In the summer of 2015, I continued my tradition of flying Alaska trips in the summer, and my destination of choice began to be Fairbanks. With a layover of approximately 24 hours, I would land in FAI about 8:00 pm and fly the red-eye out the next night. This allowed an opportunity to enjoy some of the sights and still get good rest for the next night’s flight.

I did a little research and found Fairbanks Floatplane. I called and spoke to Craig Kenmonth, who is the owner. I explained my time constraints and that I was interested in getting my seaplane rating. I told him that I owned a C-172 and was current and very comfortable in the airplane. With that in mind, Craig said we would use their C-172 for my training.

Cessna 172 on floats Alaska

A Cessna 172 on floats is a great training airplane.

We scheduled my first flight for the next week. N9815G would be the airplane for my training. “15G” is a C-172L with a 160 hp engine with power flow exhaust and electronic ignition. The airplane is well-equipped with a Garmin 430W and Garmin 496 and sits on Edo 2000 floats.

Thankfully there was reference material available for download on the website. I had some homework to do before my first flight. Craig also suggested I purchase a copy of “How to Fly Floats” by J.J. Frey. This is a great reference. While only 67 pages, this books cuts straight to the “need to know” information.

The next week, my flight from Chicago to Fairbanks was uneventful. Our entire crew went out for dinner at the Pump House, which sits on the Chena River in Fairbanks. Little did I know that in about 16 hours, I would be doing touch-and-gos on that very river.

The next morning, I hopped in a cab for the airport. When I arrived at the airport, I walked in to Fairbanks Floatplane and was greeted by Anita and Kathy. I had spoken to Kathy on the phone to schedule everything, and felt that I already knew her. Pretty soon, Craig walked in and introduced himself. It took all of about 30 seconds to realize we were going to get along just fine. Craig would be my initial instructor and eventually my examiner. We spent about 30 minutes getting to know each other and going over what I should expect. Finally, Craig said those magic words: “Let’s go fly.”

I needed to be outfitted with boots and a life jacket, which I got in short order. We then hopped into Craig’s truck and drove to the airplane. I quickly learned that doing a pre-flight on a floatplane is much different than on a land plane. Obviously, the airplane is sitting in the water, so walking around the airplane is not possible. One of the first things Craig showed me was how to pump out the floats. Each float has several compartments and each compartment had to be pumped out. In addition, there are extra exterior checks that must be made because of the floats.

After a very thorough preflight, we got in the airplane. We started it, and we were ready to taxi. I’m thinking, “Add power, get the airplane off the beach, water rudders down, easy enough, here we go.” I added power, and off the beach we went. I fumbled with the water rudder controls, but got them down and were heading right at some other airplanes! I did what instinct told me and pulled the power back so as not to hit the other planes. Guess what– WRONG! No power equals no water rudder authority.

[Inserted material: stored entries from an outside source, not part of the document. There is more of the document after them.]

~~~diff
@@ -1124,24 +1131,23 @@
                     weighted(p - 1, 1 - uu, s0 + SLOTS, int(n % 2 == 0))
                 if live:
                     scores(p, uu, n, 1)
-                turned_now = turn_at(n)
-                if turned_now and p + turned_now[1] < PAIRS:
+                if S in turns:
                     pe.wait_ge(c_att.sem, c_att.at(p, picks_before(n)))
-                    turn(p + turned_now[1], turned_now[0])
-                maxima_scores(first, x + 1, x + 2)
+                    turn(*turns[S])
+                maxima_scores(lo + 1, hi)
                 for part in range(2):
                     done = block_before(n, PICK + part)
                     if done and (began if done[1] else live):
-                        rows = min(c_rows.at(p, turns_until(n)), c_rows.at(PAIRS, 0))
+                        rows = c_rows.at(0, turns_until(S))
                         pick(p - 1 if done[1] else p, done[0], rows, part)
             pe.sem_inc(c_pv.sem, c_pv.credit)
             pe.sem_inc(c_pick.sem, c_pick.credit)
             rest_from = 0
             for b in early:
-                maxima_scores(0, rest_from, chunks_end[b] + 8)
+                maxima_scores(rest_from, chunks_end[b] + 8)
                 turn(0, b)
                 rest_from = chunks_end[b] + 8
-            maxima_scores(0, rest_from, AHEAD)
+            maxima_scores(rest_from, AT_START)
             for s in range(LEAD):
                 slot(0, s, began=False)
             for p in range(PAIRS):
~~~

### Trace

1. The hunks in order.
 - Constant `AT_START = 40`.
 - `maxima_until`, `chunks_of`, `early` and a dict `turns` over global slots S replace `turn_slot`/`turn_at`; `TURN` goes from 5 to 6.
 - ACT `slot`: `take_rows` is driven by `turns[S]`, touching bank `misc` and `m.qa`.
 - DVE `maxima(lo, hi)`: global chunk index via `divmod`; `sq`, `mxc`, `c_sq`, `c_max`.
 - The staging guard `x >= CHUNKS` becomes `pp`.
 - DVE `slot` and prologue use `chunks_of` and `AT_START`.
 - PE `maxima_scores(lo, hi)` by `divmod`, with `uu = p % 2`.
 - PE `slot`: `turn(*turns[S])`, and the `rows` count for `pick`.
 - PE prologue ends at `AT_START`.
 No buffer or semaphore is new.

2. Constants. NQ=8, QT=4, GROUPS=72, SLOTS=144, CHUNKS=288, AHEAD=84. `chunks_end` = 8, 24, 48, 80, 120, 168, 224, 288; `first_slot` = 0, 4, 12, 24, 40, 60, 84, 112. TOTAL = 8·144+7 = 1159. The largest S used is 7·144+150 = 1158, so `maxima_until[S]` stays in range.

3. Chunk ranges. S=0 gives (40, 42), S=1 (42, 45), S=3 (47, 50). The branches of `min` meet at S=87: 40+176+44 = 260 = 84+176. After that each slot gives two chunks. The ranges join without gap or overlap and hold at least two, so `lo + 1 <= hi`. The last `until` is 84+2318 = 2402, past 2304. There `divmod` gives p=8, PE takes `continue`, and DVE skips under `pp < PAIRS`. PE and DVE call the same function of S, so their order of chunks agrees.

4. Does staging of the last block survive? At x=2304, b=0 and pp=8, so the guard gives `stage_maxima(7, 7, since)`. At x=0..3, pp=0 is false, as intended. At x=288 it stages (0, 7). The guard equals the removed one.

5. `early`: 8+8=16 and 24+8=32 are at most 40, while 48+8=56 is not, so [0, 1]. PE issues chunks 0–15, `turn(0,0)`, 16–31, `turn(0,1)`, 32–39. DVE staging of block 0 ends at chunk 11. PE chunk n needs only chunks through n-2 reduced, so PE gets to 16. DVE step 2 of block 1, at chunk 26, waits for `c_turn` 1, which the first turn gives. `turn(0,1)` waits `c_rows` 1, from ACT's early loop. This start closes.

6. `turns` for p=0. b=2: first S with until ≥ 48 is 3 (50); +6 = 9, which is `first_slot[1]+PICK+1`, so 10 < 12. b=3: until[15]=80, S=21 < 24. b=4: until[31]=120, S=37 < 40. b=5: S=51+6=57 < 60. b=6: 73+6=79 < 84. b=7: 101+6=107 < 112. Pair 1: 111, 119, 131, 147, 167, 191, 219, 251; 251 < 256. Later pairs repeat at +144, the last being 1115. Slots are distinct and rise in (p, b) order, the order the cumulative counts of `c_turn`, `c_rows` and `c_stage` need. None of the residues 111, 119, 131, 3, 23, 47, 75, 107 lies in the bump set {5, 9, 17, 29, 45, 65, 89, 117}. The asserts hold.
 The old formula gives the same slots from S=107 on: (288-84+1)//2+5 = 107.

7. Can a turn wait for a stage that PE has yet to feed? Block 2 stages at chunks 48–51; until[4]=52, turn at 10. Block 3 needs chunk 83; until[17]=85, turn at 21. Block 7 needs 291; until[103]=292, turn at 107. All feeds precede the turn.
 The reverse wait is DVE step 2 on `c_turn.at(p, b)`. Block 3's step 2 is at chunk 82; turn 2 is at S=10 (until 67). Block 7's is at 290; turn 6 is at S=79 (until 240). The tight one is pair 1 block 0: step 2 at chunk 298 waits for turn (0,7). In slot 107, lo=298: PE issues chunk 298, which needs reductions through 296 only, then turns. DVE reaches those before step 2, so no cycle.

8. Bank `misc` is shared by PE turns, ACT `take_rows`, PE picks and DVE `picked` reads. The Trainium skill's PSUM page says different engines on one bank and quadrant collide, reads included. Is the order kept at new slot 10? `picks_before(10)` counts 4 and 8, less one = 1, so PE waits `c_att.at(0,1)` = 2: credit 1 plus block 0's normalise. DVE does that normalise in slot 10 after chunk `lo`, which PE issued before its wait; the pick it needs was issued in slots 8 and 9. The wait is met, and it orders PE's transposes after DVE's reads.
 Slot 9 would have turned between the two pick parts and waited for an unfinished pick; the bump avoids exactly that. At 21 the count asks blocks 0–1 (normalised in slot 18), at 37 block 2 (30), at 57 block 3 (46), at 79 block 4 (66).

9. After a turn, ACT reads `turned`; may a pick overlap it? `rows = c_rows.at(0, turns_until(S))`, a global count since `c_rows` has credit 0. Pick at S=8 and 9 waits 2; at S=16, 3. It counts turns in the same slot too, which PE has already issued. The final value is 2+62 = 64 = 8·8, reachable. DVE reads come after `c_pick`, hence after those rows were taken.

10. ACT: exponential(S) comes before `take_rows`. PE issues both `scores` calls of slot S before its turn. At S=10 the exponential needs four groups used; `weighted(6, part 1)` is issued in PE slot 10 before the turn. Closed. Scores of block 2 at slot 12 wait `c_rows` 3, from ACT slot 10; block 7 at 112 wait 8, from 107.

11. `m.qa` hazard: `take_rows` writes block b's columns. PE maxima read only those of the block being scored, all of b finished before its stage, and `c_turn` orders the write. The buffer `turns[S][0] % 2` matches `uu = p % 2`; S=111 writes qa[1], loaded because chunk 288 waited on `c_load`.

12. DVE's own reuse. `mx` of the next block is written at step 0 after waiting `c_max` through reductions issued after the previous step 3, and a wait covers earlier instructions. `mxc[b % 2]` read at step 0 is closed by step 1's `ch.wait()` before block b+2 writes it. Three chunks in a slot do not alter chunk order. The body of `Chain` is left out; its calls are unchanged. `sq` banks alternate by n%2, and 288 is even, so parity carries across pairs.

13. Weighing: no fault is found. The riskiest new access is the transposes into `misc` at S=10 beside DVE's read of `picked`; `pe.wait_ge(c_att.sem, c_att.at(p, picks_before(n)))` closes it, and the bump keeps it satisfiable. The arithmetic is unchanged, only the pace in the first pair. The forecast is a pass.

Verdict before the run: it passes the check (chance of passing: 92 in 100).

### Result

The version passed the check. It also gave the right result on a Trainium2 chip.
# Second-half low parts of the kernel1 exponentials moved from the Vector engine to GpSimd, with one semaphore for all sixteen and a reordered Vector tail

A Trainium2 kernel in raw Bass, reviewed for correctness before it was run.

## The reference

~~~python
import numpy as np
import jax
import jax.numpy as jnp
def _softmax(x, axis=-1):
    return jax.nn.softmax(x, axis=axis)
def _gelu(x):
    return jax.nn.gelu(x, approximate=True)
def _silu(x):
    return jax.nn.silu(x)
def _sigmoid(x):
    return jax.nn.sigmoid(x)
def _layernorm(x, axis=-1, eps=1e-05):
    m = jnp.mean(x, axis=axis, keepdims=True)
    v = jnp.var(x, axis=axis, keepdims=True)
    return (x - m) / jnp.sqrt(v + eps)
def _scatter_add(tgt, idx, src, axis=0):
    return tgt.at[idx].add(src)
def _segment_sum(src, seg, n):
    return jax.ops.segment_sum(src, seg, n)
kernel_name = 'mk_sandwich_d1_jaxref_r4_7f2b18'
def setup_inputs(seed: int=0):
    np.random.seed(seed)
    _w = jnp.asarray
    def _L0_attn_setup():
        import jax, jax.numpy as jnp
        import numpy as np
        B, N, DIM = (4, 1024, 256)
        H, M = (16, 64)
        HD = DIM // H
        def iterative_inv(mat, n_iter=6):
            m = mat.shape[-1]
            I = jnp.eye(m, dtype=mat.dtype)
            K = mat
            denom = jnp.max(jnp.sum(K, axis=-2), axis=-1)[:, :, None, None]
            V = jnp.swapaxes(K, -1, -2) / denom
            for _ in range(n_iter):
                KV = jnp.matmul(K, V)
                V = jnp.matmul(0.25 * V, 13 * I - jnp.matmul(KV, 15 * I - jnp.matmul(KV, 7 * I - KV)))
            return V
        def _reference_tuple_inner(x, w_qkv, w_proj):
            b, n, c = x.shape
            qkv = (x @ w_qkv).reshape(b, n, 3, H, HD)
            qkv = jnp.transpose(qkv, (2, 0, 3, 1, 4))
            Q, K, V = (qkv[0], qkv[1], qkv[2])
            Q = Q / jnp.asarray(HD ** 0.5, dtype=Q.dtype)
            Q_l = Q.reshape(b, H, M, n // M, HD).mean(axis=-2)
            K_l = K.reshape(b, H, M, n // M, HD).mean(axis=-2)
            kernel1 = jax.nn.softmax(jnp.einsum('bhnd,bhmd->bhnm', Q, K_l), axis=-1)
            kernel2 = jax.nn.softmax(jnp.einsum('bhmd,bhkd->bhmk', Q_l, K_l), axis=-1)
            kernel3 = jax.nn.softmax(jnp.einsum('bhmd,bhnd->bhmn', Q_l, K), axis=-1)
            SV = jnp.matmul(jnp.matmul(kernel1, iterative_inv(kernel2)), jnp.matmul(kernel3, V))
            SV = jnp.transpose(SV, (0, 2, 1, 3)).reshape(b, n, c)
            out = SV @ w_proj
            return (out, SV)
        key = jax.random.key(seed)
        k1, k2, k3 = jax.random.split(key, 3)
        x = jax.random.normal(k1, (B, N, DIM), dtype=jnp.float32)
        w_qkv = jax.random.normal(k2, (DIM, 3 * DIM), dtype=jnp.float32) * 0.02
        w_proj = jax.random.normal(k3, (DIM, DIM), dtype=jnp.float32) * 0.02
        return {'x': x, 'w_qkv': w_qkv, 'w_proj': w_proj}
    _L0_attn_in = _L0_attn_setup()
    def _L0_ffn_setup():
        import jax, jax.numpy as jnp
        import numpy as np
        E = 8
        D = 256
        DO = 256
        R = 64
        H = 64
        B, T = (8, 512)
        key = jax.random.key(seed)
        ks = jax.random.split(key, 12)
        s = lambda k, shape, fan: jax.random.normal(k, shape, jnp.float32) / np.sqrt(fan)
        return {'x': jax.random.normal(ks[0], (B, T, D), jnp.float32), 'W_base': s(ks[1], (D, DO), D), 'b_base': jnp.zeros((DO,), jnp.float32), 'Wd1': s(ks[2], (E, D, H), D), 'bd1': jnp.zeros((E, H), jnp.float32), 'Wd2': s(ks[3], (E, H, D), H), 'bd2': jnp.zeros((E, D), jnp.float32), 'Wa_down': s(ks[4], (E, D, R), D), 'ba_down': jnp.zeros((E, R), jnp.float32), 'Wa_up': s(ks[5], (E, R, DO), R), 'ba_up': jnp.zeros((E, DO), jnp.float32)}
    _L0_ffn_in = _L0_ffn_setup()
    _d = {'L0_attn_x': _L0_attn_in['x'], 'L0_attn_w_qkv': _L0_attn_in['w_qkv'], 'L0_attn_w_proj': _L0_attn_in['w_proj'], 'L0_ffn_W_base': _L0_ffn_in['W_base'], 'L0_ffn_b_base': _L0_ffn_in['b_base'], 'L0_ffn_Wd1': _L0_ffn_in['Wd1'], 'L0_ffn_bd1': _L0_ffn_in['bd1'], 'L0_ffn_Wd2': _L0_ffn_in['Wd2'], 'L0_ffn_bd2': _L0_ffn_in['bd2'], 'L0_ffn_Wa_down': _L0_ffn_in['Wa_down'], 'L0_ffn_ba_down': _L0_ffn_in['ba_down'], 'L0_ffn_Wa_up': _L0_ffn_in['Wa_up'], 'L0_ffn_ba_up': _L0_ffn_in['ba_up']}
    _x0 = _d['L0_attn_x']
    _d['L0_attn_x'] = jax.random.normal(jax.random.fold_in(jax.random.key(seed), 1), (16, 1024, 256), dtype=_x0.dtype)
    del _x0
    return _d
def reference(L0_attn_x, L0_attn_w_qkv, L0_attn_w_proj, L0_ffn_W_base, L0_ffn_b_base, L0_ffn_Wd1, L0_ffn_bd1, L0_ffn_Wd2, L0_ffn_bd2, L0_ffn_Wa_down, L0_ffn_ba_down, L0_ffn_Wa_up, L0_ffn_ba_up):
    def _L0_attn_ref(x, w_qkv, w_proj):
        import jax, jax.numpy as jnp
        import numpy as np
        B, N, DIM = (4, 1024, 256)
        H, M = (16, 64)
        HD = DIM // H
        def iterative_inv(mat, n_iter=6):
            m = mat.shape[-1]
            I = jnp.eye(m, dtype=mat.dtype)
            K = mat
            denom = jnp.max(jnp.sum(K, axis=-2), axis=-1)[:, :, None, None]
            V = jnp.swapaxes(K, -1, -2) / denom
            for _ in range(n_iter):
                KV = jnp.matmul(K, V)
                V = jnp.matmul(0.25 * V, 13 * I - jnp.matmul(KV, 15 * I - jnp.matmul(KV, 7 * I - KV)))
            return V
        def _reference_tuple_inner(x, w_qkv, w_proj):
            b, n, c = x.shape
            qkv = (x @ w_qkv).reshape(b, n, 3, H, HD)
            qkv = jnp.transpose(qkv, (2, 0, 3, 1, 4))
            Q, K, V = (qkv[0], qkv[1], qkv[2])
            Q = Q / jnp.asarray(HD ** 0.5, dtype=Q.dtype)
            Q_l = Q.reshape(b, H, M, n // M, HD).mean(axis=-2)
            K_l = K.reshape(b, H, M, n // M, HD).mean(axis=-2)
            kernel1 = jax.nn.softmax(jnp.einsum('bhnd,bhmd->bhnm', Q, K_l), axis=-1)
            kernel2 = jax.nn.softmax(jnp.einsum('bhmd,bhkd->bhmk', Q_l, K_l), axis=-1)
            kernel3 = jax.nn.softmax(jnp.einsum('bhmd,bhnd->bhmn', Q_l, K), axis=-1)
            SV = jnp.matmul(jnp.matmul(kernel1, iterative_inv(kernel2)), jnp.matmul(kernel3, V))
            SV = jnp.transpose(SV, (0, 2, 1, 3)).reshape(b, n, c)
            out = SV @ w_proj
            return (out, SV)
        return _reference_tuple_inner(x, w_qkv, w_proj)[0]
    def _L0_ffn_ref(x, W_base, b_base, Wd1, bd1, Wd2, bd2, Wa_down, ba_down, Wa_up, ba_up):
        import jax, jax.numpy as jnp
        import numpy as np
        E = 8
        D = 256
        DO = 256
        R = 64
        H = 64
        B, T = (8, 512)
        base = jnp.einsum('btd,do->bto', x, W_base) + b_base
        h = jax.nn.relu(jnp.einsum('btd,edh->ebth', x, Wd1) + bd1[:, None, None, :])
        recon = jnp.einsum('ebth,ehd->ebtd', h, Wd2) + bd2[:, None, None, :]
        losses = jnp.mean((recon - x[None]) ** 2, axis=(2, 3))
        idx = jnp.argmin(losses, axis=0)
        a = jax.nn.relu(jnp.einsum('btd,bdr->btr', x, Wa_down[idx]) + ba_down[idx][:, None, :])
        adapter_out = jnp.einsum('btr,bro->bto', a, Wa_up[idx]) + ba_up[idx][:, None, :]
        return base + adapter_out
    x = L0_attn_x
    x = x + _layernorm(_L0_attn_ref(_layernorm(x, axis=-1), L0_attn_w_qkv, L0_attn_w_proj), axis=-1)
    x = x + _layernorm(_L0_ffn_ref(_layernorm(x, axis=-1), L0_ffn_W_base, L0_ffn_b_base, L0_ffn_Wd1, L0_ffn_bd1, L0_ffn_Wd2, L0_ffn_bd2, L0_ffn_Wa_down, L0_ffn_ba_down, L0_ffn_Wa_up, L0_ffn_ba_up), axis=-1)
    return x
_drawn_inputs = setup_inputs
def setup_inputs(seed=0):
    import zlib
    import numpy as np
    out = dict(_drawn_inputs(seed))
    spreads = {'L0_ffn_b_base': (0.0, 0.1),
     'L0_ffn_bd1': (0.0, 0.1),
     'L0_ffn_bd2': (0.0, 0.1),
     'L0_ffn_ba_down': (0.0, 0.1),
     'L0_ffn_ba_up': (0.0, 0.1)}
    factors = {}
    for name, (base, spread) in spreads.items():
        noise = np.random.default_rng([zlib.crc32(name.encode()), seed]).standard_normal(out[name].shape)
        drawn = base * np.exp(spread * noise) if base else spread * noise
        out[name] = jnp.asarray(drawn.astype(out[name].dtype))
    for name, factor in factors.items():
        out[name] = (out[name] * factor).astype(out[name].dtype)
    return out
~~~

Craig added power and turned us away from the other airplanes. We both got a little chuckle out of it. We taxied around allowing me to get the feel of the airplane. Once you’re out on the water, there is no stopping the airplane, so doing a run up takes some planning and coordination. We finally received takeoff clearance from Fairbanks Tower. Here we go, my first take off in a floatplane. I guess you could almost explain it as an extreme soft field takeoff. I can still hear Craig saying, “Stick back, stick back.” One thing you definitely don’t want is for the front of the floats to dig in to the water. Remember, while you’re on the water, you’re driving a boat.

Airplane on river

Not an unusual sight in Fairbanks.

We finally got airborne and headed out west to Minto Lakes. The airplane performed very well in the climb. It’s when we leveled off it was very apparent that we had a lot more drag hanging off this airplane than a “land 172.” I think our cruise speed was about 90 knots. During climb, Craig said to me, “Captain, are you going to fly this coordinated or not?” He liked to call me “Captain” in the airplane when noting my deficiencies. I applied right rudder and explained to him we didn’t have a turn coordinator in the 737 I fly. I really appreciated his humor, but also the fact that he was not letting me get away with anything. I know when I was a young flight instructor there were times that I was intimidated by an airline pilot coming in and getting checked out in one of our planes. Not Craig. I knew I had better bring my A-game or I was going to hear about it.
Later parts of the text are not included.